Buyers came back then from the US or the Middle East. The sales brought about 20 million euros into the local economy.

Now, the Sicilian village is putting several houses up for sale. Just like last time, though, there are a few caveats potential buyers should be aware of – plus, the price has gone up from one euro to three euros.

This time, ten houses are available at the starting price of 3 euros. The homes are located in the old Saracen quarter of the city and are as structurally sound as those sold under previous plans in 2019 and 2021. The homes, which were abandoned after an earthquake in 1969, are owned by the local authority, so the sales process is easier than where councils have to liaise between buyers and private owners.
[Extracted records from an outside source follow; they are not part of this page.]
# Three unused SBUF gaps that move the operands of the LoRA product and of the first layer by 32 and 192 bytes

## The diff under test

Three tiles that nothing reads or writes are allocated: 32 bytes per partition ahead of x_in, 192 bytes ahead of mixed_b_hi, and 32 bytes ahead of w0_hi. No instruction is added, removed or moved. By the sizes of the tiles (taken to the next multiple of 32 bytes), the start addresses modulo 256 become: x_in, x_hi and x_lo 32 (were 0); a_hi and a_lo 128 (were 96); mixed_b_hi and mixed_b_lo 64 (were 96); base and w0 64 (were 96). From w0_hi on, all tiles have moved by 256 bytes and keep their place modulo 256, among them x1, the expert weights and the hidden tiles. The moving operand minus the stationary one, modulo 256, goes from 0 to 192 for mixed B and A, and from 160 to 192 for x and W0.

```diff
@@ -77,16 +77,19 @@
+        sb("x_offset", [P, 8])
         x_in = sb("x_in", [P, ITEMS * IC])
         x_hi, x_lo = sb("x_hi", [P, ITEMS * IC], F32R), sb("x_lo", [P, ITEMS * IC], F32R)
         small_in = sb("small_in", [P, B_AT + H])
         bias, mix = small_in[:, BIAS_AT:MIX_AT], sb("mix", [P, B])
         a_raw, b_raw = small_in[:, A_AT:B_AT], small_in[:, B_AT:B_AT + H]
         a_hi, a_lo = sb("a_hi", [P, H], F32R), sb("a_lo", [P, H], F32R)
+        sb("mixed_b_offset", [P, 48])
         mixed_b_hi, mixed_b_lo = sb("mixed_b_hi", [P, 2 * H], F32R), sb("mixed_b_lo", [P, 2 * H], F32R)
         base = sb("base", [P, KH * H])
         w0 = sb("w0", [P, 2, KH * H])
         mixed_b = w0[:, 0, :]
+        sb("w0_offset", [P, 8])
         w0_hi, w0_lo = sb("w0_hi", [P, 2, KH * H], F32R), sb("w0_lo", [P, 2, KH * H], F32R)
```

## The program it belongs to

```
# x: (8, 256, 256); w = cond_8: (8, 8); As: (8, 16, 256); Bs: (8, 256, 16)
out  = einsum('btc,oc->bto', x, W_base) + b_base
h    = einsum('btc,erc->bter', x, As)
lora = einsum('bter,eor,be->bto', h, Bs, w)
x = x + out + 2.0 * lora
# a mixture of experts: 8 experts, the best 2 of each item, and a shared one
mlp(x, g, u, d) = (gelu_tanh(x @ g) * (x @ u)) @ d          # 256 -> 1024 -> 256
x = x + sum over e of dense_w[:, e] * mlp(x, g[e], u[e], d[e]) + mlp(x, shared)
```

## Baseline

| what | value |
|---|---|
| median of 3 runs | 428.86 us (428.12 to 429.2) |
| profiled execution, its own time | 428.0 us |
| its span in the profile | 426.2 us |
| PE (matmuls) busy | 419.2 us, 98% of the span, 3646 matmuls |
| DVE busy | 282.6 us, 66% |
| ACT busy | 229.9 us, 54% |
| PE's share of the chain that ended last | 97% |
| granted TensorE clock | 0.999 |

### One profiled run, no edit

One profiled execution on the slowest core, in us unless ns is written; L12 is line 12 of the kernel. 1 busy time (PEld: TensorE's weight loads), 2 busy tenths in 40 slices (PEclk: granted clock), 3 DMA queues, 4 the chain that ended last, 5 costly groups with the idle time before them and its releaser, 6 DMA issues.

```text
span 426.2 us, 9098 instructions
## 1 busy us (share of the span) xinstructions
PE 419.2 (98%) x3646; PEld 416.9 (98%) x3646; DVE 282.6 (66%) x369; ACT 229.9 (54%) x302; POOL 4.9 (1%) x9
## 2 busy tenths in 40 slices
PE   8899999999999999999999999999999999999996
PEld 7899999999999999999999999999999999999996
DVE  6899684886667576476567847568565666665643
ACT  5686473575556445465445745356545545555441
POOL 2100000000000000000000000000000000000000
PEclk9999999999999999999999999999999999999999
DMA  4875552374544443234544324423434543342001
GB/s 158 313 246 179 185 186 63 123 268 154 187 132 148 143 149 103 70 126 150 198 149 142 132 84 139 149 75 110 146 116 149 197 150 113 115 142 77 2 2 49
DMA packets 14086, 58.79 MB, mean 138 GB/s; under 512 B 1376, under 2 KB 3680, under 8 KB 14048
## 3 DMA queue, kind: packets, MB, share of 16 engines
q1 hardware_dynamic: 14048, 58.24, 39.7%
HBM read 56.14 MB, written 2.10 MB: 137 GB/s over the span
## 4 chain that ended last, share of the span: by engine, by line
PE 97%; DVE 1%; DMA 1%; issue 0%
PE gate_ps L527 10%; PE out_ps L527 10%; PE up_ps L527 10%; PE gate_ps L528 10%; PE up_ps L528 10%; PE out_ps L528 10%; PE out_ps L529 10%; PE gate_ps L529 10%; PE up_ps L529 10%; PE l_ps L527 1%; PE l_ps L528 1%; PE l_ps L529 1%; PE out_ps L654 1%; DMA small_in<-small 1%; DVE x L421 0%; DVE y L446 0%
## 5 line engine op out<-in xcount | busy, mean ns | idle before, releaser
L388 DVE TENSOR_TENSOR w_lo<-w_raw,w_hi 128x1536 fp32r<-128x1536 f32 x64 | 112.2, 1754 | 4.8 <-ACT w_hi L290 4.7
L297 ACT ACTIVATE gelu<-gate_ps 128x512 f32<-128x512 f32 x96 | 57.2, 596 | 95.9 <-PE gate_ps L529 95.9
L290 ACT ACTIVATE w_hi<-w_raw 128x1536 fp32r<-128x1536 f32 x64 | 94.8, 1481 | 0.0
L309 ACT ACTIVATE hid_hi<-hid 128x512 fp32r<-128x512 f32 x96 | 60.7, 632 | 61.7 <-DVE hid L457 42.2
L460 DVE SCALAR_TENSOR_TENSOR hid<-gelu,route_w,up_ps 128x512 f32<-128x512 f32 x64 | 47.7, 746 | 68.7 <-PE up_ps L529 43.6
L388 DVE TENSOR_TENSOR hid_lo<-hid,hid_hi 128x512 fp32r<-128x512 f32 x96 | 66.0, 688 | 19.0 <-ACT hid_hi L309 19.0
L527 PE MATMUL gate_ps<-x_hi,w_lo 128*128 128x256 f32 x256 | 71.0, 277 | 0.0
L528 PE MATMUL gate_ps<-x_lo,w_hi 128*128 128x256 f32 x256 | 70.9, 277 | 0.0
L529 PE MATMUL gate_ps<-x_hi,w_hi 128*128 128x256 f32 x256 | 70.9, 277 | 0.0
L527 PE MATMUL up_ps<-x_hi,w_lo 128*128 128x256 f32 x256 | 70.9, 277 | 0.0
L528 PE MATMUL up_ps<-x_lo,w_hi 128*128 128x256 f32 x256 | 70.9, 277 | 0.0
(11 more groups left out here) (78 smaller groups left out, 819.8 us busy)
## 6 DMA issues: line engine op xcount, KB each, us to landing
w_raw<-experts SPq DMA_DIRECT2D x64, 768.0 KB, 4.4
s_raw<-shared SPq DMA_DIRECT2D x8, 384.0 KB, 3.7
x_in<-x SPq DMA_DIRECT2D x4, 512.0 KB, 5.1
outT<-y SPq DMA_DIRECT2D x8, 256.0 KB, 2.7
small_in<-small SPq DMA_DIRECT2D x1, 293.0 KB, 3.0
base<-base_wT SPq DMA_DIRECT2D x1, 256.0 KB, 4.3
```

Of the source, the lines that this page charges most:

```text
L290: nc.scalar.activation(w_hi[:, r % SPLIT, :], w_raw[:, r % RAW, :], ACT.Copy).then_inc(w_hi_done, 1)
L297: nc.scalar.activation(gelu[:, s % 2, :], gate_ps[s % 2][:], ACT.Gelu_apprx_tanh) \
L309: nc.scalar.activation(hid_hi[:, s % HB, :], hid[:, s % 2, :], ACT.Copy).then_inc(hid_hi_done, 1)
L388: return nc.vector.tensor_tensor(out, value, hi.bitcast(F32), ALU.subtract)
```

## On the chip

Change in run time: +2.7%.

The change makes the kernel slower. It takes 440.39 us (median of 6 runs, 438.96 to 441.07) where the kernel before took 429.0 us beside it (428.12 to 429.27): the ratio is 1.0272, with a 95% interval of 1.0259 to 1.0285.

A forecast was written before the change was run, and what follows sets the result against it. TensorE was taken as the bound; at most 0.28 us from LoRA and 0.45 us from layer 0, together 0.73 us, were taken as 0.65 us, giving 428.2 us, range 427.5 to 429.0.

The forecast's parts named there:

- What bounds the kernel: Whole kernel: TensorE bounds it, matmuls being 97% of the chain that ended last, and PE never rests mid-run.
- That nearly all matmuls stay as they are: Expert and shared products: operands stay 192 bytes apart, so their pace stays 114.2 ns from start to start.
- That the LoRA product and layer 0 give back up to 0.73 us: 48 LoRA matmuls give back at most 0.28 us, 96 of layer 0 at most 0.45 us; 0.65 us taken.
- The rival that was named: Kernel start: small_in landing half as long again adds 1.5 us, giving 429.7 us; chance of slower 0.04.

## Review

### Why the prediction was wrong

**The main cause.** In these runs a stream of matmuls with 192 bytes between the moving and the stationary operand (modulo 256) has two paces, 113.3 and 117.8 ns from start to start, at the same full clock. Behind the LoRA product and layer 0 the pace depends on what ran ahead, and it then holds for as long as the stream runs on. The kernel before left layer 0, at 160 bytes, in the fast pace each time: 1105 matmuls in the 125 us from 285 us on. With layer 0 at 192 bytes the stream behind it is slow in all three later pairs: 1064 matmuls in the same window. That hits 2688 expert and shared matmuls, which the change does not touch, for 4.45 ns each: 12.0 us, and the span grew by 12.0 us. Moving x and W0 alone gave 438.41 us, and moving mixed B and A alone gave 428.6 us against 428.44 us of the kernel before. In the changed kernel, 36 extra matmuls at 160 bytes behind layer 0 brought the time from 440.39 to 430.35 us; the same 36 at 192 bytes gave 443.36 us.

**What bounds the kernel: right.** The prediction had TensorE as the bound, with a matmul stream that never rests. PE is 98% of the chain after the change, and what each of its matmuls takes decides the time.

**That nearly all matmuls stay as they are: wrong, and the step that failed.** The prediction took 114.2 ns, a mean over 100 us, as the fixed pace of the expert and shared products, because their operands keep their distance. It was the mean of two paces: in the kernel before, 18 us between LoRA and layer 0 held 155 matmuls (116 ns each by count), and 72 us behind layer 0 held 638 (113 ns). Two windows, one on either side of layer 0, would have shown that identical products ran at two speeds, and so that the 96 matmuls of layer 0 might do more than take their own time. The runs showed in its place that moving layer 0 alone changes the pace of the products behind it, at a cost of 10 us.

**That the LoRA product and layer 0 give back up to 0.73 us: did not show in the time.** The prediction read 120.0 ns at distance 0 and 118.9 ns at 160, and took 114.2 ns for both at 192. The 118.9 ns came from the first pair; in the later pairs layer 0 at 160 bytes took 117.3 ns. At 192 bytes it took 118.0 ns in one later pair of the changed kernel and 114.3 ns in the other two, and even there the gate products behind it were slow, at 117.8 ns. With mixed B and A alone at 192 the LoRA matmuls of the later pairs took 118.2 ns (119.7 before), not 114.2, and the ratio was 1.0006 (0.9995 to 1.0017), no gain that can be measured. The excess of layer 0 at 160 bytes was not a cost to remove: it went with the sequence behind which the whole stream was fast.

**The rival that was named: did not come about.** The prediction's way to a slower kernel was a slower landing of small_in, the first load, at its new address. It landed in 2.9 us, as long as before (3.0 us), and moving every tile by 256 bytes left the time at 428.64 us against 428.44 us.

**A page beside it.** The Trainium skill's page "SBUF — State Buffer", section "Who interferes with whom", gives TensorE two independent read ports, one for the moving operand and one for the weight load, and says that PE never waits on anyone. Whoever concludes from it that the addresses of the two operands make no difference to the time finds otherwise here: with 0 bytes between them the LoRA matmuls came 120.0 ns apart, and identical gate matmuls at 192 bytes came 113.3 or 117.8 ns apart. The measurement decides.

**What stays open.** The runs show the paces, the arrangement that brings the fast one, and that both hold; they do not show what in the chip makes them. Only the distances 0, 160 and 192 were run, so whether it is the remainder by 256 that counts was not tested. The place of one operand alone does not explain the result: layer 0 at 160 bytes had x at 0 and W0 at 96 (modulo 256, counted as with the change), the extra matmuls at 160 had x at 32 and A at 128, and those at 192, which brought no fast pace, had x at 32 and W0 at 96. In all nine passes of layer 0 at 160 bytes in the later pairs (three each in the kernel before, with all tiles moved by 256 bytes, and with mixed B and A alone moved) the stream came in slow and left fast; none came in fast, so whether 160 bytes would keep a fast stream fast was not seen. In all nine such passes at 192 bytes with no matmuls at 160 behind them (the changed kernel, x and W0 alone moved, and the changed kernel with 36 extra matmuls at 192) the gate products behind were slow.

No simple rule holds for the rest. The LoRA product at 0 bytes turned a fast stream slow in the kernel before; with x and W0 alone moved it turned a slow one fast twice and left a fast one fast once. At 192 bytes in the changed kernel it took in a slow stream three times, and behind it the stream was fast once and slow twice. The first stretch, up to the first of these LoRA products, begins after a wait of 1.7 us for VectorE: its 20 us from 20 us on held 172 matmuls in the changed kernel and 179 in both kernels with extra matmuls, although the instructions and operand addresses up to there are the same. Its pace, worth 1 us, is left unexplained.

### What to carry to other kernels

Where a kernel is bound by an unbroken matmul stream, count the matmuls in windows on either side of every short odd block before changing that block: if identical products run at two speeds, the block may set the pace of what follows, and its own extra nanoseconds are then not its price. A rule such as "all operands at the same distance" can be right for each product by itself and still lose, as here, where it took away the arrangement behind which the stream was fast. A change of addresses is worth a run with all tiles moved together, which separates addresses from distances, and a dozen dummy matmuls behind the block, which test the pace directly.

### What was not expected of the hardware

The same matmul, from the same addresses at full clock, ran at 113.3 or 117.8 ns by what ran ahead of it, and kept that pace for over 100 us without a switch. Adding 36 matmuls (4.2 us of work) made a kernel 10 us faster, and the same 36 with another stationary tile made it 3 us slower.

The properties on offer are two to three bedroom houses no larger than 80 square metres, built from honey colored stone. The houses are sold by auction to the highest bidder, so the purchase price is likely to be much higher than the token amount of €3 – previously most cost between €5,000 and €10,000. Several of the houses on offer have interior courtyards with lemon trees and floors with luminous majolica tiles, an Italian tile that is characterized by its metallic glaze. But most of the properties are far from ready to live. As with cheap homes sold in years past, buyers will need to do extensive repair work. New owners should expect to pay at least €30,000 for a basic renovation, and upwards of €200,000 for a complete makeover. Renovation work must be completed within three years of purchase, otherwise buyers forfeit the €5,000 deposit required during the bidding process.

Sambuca’s “houses for the price of an espresso” brought in the necessary income for important contracts for local builders, architects and designers. It has also led to the opening of accommodation and tourist shops, and there are now remote working spaces to encourage digital nomads to stay in the city. These projects also changed the demographics of the city. They were particularly popular with buyers from the United States, leading to the city being nicknamed “Little America” ​​due to the large community of Americans who came to the region. While the initiative has revitalized Sambuca, those looking for an immersive experience surrounded by locals should look elsewhere.